-------- INFORMATION GIVEN
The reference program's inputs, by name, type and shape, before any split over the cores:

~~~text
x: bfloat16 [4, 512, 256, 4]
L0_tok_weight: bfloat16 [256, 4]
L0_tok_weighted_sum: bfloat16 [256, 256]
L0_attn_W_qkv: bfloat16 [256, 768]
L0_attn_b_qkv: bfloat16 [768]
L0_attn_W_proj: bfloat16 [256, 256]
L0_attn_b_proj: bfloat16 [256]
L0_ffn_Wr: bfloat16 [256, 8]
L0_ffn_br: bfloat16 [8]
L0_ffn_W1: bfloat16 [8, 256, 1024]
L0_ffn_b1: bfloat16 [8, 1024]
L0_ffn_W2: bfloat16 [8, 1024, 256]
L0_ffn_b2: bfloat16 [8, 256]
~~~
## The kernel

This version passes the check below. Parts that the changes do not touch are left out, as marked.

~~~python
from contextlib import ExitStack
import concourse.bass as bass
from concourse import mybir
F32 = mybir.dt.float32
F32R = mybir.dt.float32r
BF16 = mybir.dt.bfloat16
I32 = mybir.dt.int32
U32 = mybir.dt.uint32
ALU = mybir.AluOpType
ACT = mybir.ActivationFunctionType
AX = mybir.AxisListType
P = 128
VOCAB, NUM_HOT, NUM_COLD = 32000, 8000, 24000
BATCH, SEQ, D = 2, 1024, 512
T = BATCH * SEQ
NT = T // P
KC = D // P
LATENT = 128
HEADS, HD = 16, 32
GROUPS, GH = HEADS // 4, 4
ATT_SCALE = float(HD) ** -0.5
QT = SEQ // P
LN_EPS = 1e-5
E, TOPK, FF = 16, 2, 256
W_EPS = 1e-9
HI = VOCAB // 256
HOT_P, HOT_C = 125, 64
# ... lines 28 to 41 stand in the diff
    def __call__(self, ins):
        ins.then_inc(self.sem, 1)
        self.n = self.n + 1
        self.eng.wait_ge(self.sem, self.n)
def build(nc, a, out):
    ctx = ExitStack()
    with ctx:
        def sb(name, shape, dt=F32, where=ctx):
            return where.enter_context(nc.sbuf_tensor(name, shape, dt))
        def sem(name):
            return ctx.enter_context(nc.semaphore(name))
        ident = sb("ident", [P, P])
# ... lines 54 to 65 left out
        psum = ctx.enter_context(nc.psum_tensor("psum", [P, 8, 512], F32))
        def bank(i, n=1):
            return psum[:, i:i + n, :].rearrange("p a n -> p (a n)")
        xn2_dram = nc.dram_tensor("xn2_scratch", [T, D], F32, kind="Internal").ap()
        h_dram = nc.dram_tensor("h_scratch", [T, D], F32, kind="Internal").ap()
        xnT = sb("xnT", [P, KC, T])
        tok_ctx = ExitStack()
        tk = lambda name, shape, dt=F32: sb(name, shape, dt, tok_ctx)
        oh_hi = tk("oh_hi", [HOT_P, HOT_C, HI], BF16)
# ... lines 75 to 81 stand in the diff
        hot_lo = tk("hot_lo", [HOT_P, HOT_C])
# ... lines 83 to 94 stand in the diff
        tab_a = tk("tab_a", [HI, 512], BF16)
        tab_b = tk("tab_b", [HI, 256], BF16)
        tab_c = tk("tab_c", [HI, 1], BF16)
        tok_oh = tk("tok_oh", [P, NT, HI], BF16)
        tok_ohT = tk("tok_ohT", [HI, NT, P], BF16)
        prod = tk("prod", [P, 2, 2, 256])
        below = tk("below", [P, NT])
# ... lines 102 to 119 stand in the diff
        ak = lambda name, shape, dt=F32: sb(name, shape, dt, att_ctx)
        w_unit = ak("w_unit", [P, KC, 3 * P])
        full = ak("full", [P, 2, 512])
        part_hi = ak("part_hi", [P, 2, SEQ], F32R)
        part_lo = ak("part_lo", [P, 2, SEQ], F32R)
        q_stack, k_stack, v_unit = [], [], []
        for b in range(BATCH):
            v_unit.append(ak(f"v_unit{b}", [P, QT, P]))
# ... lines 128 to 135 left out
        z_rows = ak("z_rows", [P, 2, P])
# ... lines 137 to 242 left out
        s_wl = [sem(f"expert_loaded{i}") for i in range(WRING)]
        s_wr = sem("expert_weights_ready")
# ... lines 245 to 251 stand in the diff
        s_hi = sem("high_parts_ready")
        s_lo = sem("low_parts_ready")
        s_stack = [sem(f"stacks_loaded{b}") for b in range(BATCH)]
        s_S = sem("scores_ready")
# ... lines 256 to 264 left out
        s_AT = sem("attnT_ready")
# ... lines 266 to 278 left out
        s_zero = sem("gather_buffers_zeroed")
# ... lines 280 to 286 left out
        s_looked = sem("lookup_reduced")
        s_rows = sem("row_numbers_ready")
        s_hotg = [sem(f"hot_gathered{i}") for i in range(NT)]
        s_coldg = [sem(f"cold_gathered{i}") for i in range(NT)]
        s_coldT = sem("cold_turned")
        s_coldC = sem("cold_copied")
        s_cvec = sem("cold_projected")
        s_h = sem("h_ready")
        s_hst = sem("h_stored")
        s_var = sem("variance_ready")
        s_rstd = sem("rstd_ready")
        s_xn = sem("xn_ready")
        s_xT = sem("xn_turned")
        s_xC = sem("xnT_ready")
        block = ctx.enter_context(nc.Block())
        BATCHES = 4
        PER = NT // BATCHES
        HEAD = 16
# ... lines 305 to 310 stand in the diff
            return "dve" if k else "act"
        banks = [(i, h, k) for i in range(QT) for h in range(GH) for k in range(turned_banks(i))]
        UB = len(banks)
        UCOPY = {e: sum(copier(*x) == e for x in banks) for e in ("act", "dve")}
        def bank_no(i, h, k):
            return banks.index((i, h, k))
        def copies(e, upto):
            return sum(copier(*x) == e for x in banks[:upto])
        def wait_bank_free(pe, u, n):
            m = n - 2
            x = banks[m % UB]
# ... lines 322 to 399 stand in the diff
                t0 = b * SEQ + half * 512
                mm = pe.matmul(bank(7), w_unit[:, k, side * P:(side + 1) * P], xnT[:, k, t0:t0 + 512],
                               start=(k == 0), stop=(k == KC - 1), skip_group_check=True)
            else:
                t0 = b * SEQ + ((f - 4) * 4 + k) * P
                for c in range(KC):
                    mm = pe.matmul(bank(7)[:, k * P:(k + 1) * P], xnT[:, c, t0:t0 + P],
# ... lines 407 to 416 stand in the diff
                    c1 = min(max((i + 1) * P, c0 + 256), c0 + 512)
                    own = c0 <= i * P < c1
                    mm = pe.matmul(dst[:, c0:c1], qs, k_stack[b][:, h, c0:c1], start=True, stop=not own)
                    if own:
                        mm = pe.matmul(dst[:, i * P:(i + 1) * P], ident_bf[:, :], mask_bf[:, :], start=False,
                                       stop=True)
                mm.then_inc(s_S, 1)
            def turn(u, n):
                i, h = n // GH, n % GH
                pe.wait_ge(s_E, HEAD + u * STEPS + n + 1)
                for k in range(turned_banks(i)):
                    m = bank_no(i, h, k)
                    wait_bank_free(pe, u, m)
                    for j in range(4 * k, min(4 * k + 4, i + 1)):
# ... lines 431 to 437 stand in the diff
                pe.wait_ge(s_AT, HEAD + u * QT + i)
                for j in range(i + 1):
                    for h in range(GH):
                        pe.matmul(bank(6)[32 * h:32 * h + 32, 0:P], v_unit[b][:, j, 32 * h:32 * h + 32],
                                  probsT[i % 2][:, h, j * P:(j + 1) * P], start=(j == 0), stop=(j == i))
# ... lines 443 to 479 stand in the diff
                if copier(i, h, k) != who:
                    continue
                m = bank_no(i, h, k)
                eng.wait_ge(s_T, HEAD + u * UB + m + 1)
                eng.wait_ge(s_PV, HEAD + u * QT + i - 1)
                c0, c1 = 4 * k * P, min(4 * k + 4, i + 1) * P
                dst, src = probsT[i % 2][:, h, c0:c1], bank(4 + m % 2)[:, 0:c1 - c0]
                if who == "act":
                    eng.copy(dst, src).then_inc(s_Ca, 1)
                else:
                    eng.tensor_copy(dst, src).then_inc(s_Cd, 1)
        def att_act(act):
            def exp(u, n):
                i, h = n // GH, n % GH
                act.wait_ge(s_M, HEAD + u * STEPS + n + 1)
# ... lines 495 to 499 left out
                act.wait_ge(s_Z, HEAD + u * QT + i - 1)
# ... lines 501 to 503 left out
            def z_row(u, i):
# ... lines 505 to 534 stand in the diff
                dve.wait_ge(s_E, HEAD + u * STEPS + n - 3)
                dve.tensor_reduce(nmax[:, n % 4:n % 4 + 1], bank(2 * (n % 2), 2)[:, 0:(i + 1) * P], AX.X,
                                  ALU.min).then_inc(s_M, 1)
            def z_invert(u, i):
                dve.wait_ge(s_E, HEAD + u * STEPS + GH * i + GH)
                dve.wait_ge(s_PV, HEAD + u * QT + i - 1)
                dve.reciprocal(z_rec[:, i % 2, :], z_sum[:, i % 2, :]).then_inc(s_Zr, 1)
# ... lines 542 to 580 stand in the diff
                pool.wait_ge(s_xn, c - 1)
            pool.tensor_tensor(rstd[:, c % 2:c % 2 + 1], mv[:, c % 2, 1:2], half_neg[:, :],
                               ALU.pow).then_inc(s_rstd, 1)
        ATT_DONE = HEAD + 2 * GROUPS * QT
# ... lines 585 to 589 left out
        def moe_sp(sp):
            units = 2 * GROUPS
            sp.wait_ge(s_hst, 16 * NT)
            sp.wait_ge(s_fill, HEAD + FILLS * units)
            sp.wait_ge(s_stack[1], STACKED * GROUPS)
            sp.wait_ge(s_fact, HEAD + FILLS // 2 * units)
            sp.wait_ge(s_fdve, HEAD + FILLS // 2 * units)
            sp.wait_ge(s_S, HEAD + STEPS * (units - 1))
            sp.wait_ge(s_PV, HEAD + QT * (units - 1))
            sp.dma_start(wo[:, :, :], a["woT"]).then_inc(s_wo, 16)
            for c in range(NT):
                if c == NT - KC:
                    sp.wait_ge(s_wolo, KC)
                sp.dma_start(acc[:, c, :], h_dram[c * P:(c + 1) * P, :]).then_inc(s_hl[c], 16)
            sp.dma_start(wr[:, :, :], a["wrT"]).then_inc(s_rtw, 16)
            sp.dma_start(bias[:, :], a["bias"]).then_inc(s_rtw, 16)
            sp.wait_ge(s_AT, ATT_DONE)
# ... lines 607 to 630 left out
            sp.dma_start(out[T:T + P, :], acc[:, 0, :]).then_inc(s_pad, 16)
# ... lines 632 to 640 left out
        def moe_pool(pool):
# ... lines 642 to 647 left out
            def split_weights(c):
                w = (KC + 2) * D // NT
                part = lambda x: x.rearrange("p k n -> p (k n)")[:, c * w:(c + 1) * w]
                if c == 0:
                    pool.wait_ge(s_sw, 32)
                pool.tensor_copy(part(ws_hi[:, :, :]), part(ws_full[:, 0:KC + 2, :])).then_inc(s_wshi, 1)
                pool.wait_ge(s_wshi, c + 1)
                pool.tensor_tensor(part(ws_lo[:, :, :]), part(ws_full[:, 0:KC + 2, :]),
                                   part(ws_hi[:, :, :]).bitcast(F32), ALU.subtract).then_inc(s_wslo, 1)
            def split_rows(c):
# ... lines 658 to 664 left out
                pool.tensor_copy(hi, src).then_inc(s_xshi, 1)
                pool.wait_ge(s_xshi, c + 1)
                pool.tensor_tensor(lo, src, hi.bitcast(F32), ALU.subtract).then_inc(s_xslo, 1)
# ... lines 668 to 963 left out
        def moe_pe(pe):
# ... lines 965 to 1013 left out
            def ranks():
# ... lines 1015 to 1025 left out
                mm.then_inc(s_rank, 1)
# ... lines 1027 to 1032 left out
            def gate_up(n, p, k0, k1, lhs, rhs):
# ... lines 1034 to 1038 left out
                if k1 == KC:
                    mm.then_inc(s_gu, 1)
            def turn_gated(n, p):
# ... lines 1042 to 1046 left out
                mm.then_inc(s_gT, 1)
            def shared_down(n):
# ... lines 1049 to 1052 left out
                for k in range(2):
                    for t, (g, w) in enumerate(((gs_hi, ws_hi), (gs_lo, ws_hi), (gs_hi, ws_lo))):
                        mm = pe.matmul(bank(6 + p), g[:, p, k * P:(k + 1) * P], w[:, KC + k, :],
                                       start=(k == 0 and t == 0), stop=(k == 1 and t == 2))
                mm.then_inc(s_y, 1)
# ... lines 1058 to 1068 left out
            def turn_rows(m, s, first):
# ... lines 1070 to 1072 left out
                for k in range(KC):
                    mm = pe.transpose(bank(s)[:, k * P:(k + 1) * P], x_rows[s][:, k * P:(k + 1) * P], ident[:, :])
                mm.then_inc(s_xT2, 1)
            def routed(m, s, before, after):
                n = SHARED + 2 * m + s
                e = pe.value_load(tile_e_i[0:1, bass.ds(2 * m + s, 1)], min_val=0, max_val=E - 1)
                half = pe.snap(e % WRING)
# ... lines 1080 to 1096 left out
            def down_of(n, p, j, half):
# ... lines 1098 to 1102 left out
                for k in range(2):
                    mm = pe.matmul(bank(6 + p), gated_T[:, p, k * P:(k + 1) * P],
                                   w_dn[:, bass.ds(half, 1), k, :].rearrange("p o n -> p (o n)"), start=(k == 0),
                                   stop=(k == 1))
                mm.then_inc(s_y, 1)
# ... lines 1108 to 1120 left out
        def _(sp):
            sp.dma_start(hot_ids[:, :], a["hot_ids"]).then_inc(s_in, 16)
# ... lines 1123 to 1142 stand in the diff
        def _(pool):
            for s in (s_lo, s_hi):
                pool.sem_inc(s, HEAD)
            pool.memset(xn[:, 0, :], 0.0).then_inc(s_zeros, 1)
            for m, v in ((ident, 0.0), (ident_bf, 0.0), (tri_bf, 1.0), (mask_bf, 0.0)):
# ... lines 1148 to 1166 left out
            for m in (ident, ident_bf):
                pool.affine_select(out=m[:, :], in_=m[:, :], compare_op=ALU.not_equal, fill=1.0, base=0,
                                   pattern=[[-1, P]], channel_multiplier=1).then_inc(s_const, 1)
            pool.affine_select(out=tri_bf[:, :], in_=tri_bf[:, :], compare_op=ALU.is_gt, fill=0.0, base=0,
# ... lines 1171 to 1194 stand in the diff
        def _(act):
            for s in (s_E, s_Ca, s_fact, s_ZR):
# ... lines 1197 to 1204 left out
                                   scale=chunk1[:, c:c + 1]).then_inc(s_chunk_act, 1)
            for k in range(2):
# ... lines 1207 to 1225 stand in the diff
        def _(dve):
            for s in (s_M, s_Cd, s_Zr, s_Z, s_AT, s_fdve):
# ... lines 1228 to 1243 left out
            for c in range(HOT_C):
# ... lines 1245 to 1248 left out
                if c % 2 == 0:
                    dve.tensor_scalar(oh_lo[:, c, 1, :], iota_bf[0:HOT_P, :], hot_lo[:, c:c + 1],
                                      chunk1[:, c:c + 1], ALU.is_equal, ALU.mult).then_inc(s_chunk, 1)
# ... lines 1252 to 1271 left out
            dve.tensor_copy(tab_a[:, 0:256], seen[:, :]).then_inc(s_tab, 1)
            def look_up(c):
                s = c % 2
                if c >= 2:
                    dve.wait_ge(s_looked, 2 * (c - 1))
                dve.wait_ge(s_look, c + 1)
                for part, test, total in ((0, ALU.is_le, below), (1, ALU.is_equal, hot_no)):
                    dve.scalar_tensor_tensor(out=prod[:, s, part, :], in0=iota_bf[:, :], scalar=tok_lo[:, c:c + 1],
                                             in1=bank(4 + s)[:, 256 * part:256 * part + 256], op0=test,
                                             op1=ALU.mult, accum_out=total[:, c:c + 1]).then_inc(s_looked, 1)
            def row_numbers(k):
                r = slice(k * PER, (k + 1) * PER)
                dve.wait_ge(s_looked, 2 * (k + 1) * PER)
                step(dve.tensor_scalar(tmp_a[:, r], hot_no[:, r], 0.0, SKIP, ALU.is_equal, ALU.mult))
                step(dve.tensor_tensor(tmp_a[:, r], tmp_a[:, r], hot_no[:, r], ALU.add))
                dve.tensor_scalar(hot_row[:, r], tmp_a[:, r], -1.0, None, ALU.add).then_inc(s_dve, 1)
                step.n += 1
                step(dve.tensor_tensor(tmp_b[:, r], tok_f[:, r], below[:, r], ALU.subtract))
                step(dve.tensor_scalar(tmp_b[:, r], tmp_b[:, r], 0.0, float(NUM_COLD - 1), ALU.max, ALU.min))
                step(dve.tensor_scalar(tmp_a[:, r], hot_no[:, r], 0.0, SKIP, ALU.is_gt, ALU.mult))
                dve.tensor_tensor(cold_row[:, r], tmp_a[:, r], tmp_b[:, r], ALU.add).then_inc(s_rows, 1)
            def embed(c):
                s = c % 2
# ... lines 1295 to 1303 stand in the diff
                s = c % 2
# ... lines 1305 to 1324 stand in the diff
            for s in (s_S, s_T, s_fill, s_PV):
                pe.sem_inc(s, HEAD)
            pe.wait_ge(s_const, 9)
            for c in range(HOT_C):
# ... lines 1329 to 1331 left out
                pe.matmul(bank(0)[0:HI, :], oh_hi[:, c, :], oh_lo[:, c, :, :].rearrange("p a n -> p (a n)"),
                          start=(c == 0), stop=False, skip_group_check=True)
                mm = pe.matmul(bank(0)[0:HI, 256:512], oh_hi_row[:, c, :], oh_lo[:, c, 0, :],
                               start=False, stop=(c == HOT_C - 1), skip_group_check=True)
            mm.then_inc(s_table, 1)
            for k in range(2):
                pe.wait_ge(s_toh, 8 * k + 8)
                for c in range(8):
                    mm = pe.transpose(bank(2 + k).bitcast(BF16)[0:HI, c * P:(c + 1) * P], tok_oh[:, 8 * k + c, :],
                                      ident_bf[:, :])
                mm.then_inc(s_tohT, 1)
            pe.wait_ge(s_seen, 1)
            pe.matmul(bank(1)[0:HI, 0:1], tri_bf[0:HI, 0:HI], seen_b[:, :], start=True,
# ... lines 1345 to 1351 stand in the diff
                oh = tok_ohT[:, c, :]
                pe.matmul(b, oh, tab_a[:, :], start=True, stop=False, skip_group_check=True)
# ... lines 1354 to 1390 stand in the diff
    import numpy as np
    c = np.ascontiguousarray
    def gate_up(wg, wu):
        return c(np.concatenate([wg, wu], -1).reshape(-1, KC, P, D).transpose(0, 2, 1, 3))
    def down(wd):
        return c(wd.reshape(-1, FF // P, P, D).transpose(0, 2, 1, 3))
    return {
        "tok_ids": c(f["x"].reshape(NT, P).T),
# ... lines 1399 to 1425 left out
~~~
----------------
- WHAT THIS TASK INVOLVES: Everything from the first line of the data through the line containing "import concourse.bass as bass" should be echoed exactly. Add nothing.

- TASK RESPONSE:
The reference program's inputs, by name, type and shape, before any split over the cores:

~~~text
x: bfloat16 [4, 512, 256, 4]
L0_tok_weight: bfloat16 [256, 4]
L0_tok_weighted_sum: bfloat16 [256, 256]
L0_attn_W_qkv: bfloat16 [256, 768]
L0_attn_b_qkv: bfloat16 [768]
L0_attn_W_proj: bfloat16 [256, 256]
L0_attn_b_proj: bfloat16 [256]
L0_ffn_Wr: bfloat16 [256, 8]
L0_ffn_br: bfloat16 [8]
L0_ffn_W1: bfloat16 [8, 256, 1024]
L0_ffn_b1: bfloat16 [8, 1024]
L0_ffn_W2: bfloat16 [8, 1024, 256]
L0_ffn_b2: bfloat16 [8, 256]
~~~
## The kernel

This version passes the check below. Parts that the changes do not touch are left out, as marked.

~~~python
from contextlib import ExitStack
import concourse.bass as bass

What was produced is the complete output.